Model Service Documentation¶

Overview¶

Model Service is a Helm based deployment framework for serving ML models on Kubernetes with Ray Serve.

Problem solved: turn Python model code into stable HTTP endpoints that can batch requests, scale replicas, and run on CPU or GPU workers.

Use this documentation when:

Depending on your goal, you will either run a pre-built model or deploy a custom model:

Run an existing model If the model you need is already in Available Models, you just install the Helm chart. Action: Go to Quick Start.
Deploy a new model If you're bringing a new ML architecture, follow the Deployment Guide which will guide you through the entire flow: Python implementation, Helm config, and deployment.

If the model is already implemented and you just need to spin it up on the cluster.

If you are bringing a new ML architecture and need to write a custom Ray Serve application.

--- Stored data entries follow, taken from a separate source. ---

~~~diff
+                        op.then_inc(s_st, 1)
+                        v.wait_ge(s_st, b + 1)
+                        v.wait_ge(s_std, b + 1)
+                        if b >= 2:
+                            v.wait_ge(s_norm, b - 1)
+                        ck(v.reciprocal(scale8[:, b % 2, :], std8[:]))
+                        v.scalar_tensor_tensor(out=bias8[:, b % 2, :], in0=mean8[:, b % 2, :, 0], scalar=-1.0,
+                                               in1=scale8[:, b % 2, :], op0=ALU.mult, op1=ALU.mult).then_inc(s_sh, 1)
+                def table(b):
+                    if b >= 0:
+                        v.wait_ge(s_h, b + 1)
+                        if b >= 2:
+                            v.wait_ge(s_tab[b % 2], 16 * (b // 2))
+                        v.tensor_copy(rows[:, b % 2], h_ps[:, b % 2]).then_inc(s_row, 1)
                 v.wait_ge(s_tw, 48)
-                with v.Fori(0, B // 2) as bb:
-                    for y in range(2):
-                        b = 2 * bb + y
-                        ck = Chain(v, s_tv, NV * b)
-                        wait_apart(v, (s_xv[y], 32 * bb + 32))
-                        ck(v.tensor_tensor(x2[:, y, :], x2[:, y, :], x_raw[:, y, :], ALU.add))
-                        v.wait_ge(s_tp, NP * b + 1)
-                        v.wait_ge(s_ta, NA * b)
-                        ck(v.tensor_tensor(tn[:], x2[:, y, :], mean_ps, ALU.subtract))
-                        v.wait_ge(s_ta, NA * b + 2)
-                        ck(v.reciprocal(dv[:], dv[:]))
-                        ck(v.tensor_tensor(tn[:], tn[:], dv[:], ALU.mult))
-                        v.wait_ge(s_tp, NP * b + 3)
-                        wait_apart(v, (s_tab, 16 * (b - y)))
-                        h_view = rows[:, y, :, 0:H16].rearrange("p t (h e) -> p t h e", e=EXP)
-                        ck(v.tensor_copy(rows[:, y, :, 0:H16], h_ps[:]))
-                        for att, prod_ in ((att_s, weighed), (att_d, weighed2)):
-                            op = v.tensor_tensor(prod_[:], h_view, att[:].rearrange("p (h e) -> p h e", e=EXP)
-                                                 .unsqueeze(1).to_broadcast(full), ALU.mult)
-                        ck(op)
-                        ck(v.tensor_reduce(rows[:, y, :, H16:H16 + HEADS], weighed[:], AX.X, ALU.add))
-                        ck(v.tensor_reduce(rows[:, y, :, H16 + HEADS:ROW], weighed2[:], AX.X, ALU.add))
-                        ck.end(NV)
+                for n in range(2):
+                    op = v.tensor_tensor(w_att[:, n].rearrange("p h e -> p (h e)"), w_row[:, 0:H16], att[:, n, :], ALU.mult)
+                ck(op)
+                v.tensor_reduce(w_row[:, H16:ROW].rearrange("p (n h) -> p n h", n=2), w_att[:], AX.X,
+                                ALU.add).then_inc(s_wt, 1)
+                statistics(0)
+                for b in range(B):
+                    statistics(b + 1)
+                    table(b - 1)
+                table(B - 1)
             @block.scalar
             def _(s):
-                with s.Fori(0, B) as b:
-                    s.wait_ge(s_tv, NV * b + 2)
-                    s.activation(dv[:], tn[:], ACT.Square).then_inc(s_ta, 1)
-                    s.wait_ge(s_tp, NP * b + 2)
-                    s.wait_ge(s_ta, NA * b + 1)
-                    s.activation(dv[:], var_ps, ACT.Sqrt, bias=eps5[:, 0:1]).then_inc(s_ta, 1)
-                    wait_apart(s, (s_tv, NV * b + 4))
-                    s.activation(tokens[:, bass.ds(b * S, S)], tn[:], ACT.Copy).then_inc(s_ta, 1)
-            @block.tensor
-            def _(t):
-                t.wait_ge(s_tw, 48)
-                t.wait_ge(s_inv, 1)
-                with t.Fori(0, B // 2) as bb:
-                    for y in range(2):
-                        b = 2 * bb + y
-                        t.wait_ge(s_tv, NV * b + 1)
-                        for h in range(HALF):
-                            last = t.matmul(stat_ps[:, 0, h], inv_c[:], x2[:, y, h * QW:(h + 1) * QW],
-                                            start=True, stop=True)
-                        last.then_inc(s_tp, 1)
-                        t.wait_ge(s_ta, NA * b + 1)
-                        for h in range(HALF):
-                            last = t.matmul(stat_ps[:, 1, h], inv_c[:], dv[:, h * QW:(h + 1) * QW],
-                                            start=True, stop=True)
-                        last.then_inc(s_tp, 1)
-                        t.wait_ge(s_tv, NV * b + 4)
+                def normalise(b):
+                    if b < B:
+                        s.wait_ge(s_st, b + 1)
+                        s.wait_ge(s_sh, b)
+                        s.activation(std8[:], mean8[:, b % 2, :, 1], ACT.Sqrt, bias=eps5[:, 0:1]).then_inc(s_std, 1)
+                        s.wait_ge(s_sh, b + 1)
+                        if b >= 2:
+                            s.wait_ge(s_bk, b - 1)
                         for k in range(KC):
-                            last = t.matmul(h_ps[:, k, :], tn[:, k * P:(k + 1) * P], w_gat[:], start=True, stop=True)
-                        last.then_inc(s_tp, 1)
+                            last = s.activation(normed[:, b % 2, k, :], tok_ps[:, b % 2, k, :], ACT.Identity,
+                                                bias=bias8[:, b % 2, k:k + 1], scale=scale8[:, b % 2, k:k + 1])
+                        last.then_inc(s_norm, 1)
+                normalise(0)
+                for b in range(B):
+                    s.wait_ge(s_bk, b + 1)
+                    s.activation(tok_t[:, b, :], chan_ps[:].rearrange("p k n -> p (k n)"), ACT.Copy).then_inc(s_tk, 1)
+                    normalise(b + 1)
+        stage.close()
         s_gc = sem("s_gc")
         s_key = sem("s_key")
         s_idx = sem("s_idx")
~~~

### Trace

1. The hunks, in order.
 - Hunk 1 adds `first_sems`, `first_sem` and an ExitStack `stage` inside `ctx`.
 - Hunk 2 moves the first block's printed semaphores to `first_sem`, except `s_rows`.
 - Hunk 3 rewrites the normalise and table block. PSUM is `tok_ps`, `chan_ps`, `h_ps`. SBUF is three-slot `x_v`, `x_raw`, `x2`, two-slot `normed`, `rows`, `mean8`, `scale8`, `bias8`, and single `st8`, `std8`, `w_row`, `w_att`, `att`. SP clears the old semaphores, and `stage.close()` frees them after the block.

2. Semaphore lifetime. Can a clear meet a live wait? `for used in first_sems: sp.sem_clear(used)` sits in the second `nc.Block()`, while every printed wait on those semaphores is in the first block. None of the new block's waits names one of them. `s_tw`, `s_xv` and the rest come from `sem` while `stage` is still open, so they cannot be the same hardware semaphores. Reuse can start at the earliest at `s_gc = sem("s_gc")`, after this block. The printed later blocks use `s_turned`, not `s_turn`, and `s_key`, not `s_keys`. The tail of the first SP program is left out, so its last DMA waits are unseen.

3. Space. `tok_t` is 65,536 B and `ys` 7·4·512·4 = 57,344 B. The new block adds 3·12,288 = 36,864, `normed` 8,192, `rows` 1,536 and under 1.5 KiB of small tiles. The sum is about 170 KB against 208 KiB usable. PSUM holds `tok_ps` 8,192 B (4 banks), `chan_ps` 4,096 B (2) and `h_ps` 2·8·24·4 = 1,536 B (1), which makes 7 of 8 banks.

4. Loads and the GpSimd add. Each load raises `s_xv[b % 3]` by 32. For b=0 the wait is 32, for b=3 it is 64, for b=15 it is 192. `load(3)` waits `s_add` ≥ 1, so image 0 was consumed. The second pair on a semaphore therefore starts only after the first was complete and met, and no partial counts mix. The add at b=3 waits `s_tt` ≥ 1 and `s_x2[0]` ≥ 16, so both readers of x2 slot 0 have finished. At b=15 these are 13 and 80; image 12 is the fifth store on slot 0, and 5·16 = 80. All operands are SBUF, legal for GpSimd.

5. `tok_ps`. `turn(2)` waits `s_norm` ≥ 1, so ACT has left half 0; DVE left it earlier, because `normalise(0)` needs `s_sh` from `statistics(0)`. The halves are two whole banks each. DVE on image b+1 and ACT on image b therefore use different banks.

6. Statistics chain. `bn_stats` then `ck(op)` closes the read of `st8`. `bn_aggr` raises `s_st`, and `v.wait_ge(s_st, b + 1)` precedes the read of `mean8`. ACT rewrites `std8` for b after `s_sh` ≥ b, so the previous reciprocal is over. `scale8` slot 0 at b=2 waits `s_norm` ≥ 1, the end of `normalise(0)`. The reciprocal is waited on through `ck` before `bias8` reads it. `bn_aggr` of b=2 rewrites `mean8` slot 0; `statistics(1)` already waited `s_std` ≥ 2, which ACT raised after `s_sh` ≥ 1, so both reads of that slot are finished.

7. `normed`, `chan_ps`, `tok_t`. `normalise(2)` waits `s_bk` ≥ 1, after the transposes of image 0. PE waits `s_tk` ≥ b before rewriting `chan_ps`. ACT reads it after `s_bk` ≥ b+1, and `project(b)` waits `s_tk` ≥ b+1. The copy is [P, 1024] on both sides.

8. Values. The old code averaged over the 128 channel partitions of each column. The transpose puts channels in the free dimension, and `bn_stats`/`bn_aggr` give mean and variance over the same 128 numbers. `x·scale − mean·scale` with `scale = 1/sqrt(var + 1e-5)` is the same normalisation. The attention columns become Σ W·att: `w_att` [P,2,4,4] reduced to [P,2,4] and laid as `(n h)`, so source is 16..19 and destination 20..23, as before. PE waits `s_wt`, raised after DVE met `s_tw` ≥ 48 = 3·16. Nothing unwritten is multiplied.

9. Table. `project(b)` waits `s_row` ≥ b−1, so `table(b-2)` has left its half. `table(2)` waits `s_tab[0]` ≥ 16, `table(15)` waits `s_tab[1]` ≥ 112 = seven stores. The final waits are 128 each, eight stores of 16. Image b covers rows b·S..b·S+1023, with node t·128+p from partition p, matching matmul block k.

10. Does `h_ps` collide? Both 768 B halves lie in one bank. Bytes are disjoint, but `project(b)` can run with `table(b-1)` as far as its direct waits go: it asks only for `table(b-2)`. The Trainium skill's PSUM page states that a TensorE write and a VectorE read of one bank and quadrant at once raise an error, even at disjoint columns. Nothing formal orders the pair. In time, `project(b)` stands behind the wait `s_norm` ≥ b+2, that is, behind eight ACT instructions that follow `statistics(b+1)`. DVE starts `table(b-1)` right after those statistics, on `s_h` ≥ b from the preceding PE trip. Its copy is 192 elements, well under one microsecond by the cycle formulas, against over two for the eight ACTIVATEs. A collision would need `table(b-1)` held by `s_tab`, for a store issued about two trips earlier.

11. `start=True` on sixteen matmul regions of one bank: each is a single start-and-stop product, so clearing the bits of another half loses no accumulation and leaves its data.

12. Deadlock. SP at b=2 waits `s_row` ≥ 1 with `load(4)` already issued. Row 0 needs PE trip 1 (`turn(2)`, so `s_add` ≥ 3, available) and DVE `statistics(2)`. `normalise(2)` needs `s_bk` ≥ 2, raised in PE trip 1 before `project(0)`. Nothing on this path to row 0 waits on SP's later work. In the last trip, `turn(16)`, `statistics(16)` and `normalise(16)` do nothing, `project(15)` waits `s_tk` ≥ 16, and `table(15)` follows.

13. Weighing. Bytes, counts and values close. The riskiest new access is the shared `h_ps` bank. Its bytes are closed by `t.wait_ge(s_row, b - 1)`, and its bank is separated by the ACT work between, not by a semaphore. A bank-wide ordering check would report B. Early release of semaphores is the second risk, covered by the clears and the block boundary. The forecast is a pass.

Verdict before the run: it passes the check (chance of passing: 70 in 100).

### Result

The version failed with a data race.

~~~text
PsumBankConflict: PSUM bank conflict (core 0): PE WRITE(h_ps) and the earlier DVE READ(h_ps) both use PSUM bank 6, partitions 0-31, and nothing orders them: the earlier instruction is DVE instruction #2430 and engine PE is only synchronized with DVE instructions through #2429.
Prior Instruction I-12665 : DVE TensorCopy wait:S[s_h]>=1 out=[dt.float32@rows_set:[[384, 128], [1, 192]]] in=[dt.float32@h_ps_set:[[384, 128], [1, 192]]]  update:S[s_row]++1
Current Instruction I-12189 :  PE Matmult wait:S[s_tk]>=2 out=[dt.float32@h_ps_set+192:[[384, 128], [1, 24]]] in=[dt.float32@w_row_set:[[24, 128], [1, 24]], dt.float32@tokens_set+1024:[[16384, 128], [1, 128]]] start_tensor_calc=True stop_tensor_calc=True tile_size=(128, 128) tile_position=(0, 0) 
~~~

Step 1: Prepare Python Entrypoint → this will point you to Adding New Models
Step 2–6: Return to Deployment Guide for Helm config and deployment
Optimization Guide (optional, for tuning performance)
Troubleshooting (if anything goes wrong)

Available Models: list of pre-configured models with endpoints and SDK patterns.

Use a dedicated test release name (for example rayservice-model-<test>) while experimenting.
Keep default worker profiles unless you need specific hardware or scheduling behavior.
Tune application/deployment settings first, worker templates second.

RayService: KubeRay custom resource managing a Ray cluster plus Serve applications.
Deployment (Ray Serve): scalable unit running one part of model code.
Replica: one running instance of a deployment.
Worker group: pool of Ray worker pods with its own resource profile.